La racine dont est tirée solvere est la même que celle que l’on trouve dans le gotique fraliusan, « perdre », un lointain ancêtre de l’anglais to lose, « perdre », mais aussi et surtout dans le grec luein, cher au cœur de tous les hellénistes, car c’est l’un des modèles qui servent à l’apprentissage des conjugaisons. Ce verbe a le même sens que le latin solvere et est à la base des formes françaises en -lyse ou en -lyte. On sait que l’analyse consiste à détacher les éléments d’un tout pour les identifier, que l’on effectue cette opération sur un corps chimique, sur une phrase ou sur une idée. Parmi les formes en -lyte, nous en retiendrons deux.

D’abord l’alyte. Sous cette dénomination savante se cache un mystérieux animal, plus connu sous le nom de « crapaud accoucheur ». Ces batraciens ont en effet une étrange particularité : le mâle conserve pendant six à huit semaines, en tresses autour de ses pattes arrière, les chapelets d’œufs pondus par la femelle. Il les gardera avec lui jusqu’à ce que, sentant l’éclosion proche, il s’installe dans une pièce d’eau où les petits pourront naître. Son nom alyte est emprunté du grec alutos, « qui ne peut être délié », parce que notre crapaud semble ne pouvoir être délivré de ces œufs avant que n’en sortent des têtards.

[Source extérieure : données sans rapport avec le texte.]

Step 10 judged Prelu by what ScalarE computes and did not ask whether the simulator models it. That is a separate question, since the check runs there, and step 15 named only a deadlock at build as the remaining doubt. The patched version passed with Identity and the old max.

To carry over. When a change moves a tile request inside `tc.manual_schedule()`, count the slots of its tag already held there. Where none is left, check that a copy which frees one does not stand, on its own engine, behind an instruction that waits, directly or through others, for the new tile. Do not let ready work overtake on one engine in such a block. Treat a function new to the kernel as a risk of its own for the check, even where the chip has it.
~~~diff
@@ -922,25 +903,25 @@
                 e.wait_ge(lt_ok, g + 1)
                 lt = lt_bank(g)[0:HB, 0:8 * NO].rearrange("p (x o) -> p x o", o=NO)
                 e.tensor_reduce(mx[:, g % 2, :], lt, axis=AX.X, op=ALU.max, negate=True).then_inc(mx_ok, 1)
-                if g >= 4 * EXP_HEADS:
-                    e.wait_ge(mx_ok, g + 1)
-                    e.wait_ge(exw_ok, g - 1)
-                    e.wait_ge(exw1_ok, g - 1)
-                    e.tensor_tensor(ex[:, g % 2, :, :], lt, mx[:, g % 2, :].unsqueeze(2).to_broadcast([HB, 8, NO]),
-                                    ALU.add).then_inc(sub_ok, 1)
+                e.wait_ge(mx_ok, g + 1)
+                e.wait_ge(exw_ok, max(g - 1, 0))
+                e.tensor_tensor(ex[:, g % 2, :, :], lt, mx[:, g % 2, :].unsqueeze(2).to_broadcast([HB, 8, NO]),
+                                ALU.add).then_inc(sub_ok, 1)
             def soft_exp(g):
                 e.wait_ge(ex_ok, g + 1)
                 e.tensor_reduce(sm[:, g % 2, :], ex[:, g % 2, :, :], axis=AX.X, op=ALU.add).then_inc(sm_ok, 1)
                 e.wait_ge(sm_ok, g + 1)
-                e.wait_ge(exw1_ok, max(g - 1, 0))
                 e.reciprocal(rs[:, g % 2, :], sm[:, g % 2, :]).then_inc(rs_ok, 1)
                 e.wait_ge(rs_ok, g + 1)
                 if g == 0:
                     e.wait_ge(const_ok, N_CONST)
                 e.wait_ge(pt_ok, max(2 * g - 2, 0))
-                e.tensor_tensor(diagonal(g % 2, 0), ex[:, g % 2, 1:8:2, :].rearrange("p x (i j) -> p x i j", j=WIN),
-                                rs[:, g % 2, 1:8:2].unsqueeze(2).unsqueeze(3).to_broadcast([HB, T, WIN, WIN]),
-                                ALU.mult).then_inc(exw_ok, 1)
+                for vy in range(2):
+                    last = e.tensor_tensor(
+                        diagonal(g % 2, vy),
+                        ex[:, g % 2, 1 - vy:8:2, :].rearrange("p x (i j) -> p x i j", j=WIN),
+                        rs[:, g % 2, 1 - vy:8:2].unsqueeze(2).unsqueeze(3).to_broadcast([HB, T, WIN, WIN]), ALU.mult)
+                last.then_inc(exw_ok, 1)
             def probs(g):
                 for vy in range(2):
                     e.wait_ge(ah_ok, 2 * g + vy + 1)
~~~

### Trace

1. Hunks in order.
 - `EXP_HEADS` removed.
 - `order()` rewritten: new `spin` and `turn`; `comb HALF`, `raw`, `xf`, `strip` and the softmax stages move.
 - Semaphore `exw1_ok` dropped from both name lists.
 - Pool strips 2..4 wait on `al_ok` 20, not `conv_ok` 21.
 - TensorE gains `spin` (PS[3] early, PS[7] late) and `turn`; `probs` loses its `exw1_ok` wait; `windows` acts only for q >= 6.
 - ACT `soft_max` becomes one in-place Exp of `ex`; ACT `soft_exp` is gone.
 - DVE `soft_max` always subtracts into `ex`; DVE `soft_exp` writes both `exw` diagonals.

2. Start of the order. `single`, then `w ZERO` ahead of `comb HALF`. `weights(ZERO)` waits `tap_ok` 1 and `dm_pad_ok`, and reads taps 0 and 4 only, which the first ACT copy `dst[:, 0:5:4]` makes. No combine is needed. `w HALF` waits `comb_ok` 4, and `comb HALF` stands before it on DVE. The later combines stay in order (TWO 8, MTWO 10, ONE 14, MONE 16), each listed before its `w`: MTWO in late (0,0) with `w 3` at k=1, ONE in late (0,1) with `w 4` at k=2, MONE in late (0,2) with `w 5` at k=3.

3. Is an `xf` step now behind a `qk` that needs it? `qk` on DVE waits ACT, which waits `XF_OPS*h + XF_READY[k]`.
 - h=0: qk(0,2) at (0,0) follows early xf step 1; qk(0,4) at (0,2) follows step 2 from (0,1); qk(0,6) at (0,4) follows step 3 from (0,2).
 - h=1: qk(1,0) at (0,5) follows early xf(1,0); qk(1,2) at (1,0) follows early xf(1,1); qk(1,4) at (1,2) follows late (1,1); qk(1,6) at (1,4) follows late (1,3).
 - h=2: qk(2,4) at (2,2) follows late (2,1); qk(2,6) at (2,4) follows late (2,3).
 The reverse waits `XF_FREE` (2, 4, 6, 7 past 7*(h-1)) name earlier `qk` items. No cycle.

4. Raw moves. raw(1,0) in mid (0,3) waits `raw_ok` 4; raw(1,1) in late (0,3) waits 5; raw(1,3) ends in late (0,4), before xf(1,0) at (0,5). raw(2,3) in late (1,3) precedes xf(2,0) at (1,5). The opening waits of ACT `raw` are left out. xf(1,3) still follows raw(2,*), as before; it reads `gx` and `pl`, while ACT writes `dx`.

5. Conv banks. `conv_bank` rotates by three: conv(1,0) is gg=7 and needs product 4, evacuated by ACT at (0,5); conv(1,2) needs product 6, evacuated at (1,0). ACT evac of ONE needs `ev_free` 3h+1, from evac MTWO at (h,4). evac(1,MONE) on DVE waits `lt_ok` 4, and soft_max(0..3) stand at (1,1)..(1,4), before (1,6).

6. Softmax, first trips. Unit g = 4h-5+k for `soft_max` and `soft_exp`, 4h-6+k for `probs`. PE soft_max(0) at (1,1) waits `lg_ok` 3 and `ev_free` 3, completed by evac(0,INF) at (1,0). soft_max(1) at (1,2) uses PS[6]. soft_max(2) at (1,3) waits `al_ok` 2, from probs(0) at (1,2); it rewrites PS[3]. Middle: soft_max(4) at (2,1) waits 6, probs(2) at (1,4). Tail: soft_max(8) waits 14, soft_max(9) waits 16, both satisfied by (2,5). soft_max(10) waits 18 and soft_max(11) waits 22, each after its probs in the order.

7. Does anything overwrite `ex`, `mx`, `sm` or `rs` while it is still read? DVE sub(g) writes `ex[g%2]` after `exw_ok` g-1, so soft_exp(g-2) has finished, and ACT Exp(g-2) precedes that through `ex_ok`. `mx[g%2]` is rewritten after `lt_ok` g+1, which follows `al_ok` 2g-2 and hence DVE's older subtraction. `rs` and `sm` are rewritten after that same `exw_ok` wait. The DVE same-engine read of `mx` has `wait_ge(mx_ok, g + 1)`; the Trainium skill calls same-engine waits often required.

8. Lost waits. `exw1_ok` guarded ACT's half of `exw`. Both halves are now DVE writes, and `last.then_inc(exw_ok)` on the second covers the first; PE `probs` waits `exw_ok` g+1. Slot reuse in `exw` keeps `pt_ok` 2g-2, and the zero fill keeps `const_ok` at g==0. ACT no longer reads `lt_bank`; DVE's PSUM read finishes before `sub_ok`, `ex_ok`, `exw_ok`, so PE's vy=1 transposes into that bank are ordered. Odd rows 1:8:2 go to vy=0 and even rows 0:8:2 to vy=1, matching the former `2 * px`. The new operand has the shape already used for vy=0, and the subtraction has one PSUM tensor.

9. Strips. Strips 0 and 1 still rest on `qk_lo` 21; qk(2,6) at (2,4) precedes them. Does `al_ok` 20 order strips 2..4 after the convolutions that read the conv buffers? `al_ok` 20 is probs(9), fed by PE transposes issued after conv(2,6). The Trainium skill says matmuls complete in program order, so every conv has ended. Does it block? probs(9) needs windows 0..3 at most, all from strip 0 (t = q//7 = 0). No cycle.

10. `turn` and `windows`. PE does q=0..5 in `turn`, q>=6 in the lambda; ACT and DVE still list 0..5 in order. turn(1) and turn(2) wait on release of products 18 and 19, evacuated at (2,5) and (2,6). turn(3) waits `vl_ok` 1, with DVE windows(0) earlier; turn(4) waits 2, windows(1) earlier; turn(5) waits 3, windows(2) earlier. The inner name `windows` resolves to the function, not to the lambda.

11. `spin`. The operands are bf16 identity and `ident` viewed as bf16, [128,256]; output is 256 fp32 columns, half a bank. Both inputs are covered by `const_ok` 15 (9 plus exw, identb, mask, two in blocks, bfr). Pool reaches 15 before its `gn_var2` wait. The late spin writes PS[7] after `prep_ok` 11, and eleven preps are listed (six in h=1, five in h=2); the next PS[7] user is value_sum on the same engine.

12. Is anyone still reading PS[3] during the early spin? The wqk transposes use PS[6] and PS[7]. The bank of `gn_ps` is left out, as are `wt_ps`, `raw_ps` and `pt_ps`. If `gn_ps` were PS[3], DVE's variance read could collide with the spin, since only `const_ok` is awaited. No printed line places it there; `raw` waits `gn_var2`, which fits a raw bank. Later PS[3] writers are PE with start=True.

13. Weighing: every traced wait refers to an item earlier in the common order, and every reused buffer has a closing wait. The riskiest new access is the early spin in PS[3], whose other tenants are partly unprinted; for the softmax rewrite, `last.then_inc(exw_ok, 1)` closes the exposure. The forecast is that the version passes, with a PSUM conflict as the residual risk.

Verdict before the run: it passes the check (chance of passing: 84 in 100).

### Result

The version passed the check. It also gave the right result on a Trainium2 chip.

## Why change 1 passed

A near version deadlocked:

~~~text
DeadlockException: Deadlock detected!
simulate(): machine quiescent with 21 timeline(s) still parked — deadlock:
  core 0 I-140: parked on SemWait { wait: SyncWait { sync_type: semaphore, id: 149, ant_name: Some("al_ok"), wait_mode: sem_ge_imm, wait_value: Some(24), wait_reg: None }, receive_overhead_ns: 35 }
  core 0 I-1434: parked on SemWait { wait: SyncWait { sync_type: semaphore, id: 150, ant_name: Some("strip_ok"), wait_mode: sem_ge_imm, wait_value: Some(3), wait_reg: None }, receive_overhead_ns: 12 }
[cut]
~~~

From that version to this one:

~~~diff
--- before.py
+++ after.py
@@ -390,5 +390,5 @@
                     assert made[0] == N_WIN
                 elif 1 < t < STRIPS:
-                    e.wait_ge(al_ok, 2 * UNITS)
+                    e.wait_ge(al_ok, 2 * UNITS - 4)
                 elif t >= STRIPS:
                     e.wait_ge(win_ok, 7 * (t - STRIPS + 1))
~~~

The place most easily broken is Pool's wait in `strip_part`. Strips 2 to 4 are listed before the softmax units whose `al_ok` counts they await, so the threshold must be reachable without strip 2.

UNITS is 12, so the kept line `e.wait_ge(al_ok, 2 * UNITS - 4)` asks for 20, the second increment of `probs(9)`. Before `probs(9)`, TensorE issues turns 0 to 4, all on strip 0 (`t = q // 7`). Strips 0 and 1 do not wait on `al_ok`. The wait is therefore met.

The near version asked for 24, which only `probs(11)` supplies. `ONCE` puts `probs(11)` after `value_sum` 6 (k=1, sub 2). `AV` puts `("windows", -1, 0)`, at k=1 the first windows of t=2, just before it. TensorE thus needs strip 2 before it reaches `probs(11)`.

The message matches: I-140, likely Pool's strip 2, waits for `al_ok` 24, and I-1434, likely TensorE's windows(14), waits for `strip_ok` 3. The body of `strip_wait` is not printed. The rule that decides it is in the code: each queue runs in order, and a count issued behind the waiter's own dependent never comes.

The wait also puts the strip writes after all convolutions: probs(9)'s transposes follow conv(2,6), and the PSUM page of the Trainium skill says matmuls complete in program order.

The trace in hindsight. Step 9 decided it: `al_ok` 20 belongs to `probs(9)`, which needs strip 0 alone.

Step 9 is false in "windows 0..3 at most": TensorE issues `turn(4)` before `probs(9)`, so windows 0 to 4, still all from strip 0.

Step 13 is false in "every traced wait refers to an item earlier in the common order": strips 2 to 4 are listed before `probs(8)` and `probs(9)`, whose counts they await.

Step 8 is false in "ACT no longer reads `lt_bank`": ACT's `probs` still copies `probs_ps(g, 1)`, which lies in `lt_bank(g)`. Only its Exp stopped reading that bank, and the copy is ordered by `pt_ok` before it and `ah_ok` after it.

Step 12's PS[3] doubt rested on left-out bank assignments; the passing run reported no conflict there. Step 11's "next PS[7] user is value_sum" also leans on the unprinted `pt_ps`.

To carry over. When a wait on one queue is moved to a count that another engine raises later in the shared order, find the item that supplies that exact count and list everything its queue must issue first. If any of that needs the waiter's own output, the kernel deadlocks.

Ce suffixe se trouve aussi dans le nom Hippolyte. Ce nom, comme cela est très fréquent pour les patronymes grecs, a une signification. Avant d’être nom propre, le grec hippolutos est un adjectif qui signifie « qui détache les chevaux ». Ce sens fait particulièrement ressortir l’ironie cruelle de l’Hippolyte d’Euripide, puisque le héros meurt prisonnier des lanières qui entravaient ses chevaux et traîné par eux dans les rochers, et c’est bien parce que « celui qui détache les chevaux » ne les a justement pas détachés qu’il est mort. Les mots d’Euripide soulignent le retournement monstrueux qui est en jeu dans cet épisode, puisque si dans les derniers vers on entend le participe passé passif lutheis, « détaché, libéré », il ne qualifie pas les chevaux, mais Hippolyte lui-même.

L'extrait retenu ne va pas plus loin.